ENTRIES PROVIDED ▸
========

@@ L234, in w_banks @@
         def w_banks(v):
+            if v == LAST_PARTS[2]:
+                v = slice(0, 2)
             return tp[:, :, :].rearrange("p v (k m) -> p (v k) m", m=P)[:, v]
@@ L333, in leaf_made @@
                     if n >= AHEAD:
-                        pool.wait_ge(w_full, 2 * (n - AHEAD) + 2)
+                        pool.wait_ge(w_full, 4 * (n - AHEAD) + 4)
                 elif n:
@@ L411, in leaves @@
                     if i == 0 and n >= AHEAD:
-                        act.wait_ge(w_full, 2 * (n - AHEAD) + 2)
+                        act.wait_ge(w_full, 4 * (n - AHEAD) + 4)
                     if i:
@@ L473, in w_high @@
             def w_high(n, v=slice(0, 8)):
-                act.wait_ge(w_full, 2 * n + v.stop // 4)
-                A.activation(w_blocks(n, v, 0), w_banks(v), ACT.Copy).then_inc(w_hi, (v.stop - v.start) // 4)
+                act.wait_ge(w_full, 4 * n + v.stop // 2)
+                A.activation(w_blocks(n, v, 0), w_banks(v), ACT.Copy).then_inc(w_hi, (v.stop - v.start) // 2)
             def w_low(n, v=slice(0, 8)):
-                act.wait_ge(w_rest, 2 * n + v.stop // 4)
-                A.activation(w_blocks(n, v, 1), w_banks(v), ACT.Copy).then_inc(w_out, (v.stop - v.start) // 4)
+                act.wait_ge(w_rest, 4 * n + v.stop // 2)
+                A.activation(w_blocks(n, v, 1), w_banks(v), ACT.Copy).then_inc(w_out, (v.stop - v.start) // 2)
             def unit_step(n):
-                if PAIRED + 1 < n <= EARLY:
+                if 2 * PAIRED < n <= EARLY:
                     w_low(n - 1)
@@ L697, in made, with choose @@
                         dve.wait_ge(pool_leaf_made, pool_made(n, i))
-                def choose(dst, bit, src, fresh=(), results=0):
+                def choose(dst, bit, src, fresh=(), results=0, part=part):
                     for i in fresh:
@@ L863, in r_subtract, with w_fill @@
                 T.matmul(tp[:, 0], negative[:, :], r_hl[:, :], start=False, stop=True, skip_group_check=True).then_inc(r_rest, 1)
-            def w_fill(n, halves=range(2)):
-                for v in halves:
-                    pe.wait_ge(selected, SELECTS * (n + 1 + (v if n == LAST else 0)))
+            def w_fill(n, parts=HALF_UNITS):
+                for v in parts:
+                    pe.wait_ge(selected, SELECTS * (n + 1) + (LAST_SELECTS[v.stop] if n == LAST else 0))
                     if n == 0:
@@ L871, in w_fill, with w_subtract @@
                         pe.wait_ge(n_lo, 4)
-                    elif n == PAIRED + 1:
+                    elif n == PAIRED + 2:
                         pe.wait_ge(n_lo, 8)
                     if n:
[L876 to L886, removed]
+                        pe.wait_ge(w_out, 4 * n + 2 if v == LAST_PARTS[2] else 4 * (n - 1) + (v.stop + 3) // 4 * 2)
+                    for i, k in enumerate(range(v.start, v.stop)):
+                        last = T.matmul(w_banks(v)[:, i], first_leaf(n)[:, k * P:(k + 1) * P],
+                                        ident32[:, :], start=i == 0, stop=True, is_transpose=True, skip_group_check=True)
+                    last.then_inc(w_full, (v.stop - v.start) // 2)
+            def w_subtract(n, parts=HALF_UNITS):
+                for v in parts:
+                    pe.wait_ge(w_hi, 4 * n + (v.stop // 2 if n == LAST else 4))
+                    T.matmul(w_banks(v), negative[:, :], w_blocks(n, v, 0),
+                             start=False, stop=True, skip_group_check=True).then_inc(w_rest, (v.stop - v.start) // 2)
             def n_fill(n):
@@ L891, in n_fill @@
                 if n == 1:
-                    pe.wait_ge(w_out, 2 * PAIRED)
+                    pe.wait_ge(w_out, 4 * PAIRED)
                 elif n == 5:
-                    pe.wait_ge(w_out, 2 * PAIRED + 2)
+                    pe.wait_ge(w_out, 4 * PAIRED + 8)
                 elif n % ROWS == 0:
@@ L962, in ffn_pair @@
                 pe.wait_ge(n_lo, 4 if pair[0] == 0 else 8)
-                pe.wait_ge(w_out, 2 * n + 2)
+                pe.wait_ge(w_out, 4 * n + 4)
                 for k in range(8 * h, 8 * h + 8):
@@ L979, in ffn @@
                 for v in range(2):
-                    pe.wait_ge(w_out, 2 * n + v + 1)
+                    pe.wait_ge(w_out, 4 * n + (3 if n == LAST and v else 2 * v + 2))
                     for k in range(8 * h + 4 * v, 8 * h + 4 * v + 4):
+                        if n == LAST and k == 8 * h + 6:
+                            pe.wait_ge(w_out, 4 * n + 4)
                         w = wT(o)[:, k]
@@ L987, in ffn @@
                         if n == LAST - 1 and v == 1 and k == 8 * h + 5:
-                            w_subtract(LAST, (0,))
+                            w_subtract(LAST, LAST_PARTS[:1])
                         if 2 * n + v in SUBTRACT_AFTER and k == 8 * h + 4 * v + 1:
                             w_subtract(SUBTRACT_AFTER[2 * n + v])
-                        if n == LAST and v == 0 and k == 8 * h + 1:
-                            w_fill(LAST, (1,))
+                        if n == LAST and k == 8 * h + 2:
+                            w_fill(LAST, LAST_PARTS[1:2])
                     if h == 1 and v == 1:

========

TASK REQUIREMENTS ▸ Go through the data above and copy each line in which "EARLY" appears.

WRITTEN ANSWER ▸
-                if PAIRED + 1 < n <= EARLY:
+                if 2 * PAIRED < n <= EARLY:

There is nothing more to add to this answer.